PROBLEM: Here is the task for the records below: repeat exactly the lines from the one with "- PE: half matmuls" to the one with "2. Loop bounds.", both included, and nothing else.

GIVEN DATA:
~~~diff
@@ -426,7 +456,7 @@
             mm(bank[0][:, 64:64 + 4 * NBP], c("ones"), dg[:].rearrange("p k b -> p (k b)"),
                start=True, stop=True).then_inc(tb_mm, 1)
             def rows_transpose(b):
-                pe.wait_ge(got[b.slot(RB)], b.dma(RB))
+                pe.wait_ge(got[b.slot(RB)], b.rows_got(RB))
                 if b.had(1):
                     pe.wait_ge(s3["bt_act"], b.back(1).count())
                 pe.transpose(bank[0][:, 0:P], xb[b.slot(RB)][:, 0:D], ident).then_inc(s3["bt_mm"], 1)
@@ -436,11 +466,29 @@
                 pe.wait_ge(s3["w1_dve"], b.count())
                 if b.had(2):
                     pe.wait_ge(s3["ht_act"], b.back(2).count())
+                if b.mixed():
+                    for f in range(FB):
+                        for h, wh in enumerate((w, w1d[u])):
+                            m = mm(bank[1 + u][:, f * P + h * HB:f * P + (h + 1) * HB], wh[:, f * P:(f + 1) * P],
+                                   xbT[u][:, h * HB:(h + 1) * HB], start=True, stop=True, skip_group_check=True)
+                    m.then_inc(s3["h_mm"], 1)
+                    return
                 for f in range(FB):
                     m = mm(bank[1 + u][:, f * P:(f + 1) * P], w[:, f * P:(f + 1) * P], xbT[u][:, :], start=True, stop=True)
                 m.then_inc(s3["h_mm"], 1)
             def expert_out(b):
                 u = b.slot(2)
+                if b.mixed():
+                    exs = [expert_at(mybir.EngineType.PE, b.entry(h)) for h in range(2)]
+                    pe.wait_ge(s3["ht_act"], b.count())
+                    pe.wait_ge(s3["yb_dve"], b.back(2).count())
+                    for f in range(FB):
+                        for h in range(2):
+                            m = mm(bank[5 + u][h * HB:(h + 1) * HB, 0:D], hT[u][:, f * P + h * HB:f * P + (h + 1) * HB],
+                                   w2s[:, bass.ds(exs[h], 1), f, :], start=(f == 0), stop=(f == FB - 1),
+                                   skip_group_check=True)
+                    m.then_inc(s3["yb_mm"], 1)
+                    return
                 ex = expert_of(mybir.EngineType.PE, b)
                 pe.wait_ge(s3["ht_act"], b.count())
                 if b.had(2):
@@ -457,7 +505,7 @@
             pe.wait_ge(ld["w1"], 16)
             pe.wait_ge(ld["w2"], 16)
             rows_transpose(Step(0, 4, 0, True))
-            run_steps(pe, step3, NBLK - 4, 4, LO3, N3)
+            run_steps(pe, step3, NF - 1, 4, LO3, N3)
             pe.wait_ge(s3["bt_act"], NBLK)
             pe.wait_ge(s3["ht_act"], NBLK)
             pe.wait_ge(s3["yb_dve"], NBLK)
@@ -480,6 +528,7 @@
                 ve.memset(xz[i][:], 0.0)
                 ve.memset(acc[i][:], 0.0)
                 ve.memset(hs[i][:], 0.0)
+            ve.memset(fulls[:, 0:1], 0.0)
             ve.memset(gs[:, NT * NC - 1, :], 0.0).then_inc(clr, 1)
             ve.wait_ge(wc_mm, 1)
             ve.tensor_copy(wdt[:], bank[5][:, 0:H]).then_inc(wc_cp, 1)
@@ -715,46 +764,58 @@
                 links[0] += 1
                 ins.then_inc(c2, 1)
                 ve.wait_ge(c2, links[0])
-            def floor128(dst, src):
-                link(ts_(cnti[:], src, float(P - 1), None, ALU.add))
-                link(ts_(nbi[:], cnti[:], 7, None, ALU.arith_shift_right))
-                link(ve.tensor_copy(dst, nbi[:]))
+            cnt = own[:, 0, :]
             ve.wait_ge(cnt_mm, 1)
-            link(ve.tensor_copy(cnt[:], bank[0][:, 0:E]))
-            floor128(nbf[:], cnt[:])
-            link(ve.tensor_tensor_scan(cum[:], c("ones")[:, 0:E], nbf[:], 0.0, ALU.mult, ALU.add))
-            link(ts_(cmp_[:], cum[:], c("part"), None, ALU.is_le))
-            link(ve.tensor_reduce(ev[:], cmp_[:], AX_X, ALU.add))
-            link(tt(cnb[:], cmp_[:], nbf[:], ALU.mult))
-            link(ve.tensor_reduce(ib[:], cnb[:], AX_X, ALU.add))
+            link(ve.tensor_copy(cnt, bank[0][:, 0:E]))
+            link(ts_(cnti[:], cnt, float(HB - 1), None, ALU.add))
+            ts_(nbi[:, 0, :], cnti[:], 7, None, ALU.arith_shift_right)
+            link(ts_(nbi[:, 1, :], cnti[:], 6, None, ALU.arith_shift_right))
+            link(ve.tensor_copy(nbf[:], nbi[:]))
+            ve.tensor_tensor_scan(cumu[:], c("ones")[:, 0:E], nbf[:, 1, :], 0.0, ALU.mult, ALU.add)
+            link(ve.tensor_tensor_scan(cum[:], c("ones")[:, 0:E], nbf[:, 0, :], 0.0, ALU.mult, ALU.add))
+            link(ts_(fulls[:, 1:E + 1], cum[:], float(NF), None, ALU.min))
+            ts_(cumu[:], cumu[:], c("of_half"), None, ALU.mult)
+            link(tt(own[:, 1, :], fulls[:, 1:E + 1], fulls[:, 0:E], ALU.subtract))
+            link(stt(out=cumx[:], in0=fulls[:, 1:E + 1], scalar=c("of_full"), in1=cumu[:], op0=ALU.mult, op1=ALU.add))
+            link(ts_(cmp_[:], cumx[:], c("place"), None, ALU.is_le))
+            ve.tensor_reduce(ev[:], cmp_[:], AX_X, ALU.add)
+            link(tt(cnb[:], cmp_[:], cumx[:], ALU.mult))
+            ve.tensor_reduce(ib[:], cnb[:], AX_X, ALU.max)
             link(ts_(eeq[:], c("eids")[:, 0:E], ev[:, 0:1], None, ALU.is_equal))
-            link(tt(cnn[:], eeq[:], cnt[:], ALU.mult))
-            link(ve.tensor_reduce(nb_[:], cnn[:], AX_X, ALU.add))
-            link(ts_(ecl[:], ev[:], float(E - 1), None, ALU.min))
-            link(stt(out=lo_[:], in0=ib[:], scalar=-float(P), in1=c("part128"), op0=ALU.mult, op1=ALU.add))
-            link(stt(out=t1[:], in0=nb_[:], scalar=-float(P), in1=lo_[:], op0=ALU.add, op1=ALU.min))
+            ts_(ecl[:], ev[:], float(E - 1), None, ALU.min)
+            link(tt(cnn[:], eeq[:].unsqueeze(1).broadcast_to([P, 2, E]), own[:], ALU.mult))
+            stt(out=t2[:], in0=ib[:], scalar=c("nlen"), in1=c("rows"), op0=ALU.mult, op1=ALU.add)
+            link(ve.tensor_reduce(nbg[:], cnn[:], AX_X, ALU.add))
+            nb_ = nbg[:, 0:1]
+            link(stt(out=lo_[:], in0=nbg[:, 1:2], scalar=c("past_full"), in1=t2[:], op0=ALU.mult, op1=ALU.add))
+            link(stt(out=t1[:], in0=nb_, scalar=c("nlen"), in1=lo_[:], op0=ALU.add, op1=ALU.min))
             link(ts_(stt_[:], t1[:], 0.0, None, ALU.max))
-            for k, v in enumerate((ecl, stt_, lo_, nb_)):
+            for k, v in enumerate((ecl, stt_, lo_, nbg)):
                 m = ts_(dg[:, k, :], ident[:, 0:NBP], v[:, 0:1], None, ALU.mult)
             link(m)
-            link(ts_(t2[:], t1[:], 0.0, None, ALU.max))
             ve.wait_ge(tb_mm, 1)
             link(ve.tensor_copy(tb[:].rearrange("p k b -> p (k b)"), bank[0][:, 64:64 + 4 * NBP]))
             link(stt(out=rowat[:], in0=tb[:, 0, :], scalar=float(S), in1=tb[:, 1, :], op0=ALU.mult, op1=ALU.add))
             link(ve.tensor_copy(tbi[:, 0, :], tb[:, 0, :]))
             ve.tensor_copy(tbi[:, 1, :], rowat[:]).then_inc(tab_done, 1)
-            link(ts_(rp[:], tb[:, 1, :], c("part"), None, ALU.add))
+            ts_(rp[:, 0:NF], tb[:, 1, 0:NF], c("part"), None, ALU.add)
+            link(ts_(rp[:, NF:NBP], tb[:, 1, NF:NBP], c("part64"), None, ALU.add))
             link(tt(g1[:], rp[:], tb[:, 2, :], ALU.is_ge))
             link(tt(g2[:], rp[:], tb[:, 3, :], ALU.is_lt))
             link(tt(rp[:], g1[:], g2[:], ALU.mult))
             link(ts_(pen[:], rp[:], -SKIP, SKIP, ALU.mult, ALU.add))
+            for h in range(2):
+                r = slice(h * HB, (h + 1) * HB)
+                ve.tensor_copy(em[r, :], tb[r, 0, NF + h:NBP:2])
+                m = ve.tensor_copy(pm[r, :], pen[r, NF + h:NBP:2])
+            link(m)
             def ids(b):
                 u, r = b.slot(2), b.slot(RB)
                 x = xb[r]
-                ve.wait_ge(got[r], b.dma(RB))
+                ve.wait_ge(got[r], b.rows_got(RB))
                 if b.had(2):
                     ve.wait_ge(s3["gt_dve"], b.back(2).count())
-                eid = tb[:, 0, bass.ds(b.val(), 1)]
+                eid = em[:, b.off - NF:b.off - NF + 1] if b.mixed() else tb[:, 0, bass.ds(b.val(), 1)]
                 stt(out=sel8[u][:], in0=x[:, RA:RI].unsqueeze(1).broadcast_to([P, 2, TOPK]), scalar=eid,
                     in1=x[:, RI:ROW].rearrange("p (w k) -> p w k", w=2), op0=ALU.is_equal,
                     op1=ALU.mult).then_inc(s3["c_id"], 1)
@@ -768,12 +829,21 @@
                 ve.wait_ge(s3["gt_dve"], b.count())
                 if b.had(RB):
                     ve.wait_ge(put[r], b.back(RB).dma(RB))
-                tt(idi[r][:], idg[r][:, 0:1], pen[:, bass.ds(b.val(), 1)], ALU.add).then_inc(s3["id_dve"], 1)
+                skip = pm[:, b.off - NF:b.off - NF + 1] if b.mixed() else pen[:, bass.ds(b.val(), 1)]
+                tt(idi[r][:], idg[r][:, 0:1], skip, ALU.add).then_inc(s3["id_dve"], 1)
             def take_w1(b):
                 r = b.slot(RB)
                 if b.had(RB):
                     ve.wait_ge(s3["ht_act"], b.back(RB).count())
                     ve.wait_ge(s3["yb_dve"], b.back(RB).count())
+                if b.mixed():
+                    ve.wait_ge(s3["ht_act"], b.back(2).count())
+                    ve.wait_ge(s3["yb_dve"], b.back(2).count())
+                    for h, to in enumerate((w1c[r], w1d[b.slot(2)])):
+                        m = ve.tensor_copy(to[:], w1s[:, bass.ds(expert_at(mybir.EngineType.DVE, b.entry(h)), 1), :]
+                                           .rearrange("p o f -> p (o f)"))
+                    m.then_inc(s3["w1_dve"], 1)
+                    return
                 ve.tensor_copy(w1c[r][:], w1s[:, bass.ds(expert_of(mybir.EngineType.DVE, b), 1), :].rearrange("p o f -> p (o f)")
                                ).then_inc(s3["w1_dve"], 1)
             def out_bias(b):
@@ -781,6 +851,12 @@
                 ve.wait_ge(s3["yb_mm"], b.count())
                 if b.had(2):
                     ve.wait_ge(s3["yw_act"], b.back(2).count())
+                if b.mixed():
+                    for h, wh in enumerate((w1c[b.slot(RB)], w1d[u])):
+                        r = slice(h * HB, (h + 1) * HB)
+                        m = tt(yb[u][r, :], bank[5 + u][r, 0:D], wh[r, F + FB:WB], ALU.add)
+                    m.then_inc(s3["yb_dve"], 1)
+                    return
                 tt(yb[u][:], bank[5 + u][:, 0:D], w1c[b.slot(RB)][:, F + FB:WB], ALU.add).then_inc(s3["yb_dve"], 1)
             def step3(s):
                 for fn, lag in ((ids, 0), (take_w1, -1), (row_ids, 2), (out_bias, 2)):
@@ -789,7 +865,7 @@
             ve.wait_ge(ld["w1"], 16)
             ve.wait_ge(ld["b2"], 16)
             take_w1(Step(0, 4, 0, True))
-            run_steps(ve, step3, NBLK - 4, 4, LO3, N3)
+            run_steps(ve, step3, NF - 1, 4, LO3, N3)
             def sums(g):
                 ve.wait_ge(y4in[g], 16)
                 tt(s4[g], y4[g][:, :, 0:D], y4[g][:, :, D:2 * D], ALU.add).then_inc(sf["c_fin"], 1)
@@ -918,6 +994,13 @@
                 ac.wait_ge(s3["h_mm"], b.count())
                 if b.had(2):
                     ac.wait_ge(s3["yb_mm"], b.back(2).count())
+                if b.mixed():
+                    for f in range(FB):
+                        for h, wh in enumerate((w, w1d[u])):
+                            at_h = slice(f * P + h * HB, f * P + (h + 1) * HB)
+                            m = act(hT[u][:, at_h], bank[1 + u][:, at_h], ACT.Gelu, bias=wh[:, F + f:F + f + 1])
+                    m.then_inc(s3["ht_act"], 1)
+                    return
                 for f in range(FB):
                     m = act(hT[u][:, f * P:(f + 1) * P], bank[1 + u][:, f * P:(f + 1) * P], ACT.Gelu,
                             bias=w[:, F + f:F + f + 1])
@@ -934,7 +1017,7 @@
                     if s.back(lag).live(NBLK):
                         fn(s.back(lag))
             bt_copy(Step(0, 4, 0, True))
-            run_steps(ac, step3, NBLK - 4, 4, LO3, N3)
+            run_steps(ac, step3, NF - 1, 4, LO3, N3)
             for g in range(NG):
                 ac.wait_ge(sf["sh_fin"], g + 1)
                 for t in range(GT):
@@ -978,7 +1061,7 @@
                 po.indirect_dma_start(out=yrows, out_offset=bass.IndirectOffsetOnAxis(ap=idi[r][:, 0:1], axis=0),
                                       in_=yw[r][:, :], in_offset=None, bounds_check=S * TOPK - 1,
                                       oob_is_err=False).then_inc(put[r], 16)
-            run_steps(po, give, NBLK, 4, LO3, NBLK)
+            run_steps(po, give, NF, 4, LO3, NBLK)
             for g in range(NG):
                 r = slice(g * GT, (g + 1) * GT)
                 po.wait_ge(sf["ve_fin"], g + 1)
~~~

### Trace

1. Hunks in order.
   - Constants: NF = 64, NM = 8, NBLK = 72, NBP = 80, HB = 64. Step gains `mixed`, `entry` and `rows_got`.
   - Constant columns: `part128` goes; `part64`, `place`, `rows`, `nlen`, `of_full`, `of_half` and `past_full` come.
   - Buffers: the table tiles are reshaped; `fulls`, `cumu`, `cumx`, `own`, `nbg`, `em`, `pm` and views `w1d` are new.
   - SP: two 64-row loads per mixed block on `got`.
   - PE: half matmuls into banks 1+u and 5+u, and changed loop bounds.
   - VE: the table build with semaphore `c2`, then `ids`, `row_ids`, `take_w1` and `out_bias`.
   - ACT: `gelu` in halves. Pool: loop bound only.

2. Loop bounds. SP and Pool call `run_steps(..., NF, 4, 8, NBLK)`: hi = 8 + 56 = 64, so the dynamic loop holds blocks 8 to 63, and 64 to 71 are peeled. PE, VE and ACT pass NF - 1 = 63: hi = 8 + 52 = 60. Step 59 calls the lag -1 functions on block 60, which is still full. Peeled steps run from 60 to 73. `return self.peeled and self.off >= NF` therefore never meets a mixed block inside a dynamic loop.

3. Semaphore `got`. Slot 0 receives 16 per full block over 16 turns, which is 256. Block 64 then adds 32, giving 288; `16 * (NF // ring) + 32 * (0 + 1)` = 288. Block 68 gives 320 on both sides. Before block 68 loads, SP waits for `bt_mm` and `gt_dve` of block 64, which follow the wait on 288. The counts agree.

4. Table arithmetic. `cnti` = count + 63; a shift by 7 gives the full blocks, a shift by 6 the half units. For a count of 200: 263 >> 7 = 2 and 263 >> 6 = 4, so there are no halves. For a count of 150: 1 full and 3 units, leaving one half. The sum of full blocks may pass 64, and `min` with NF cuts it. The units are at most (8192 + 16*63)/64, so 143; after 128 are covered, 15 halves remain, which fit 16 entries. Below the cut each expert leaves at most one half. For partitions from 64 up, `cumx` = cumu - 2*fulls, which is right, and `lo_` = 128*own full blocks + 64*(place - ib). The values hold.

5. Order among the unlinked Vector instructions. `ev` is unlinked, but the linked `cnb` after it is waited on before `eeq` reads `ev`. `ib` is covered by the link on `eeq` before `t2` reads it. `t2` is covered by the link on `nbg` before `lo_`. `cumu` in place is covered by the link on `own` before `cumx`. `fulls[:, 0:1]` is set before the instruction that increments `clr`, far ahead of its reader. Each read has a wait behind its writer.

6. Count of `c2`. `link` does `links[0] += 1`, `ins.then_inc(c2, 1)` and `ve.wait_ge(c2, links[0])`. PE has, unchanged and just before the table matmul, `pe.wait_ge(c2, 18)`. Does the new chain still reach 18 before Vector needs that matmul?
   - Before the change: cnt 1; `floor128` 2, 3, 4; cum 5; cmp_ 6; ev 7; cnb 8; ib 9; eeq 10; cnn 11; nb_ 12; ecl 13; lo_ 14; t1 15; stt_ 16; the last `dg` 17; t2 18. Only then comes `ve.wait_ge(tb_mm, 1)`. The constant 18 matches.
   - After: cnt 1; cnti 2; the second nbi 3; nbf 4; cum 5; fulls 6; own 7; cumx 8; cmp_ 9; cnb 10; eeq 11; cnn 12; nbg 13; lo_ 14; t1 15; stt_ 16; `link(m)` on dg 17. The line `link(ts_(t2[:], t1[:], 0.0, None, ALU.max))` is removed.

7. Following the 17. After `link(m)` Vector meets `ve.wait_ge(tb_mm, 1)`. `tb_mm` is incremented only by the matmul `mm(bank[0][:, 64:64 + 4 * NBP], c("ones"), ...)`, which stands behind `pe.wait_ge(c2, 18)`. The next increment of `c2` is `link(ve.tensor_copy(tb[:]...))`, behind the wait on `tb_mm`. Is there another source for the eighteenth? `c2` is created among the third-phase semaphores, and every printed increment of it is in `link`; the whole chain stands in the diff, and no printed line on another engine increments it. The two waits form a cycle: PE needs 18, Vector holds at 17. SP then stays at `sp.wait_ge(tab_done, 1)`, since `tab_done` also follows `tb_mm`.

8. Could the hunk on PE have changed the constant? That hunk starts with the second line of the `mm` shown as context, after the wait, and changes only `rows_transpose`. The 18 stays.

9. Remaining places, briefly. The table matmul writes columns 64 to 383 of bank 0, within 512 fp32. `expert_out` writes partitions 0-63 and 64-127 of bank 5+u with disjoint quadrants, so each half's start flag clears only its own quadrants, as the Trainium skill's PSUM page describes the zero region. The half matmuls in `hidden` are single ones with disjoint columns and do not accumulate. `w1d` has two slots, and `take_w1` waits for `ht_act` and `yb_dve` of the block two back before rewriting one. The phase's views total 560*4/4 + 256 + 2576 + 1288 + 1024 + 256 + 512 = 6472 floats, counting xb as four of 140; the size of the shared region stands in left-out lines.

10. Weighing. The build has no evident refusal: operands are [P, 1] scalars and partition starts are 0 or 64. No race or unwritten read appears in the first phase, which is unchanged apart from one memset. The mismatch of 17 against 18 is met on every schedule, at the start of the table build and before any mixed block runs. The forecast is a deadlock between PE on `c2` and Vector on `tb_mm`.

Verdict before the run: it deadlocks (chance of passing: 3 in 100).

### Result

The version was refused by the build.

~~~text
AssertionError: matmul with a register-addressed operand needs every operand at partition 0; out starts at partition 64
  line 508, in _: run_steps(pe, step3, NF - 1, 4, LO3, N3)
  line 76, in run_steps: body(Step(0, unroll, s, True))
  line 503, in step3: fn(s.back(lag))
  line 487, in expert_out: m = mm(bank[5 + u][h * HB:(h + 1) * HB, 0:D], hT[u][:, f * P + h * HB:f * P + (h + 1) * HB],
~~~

REPLY:
   - PE: half matmuls into banks 1+u and 5+u, and changed loop bounds.
   - VE: the table build with semaphore `c2`, then `ids`, `row_ids`, `take_w1` and `out_bias`.
   - ACT: `gelu` in halves. Pool: loop bound only.

2. Loop bounds. SP and Pool call `run_steps(..., NF, 4, 8, NBLK)`: hi = 8 + 56 = 64, so the dynamic loop holds blocks 8 to 63, and 64 to 71 are peeled. PE, VE and ACT pass NF - 1 = 63: hi = 8 + 52 = 60. Step 59 calls the lag -1 functions on block 60, which is still full. Peeled steps run from 60 to 73. `return self.peeled and self.off >= NF` therefore never meets a mixed block inside a dynamic loop.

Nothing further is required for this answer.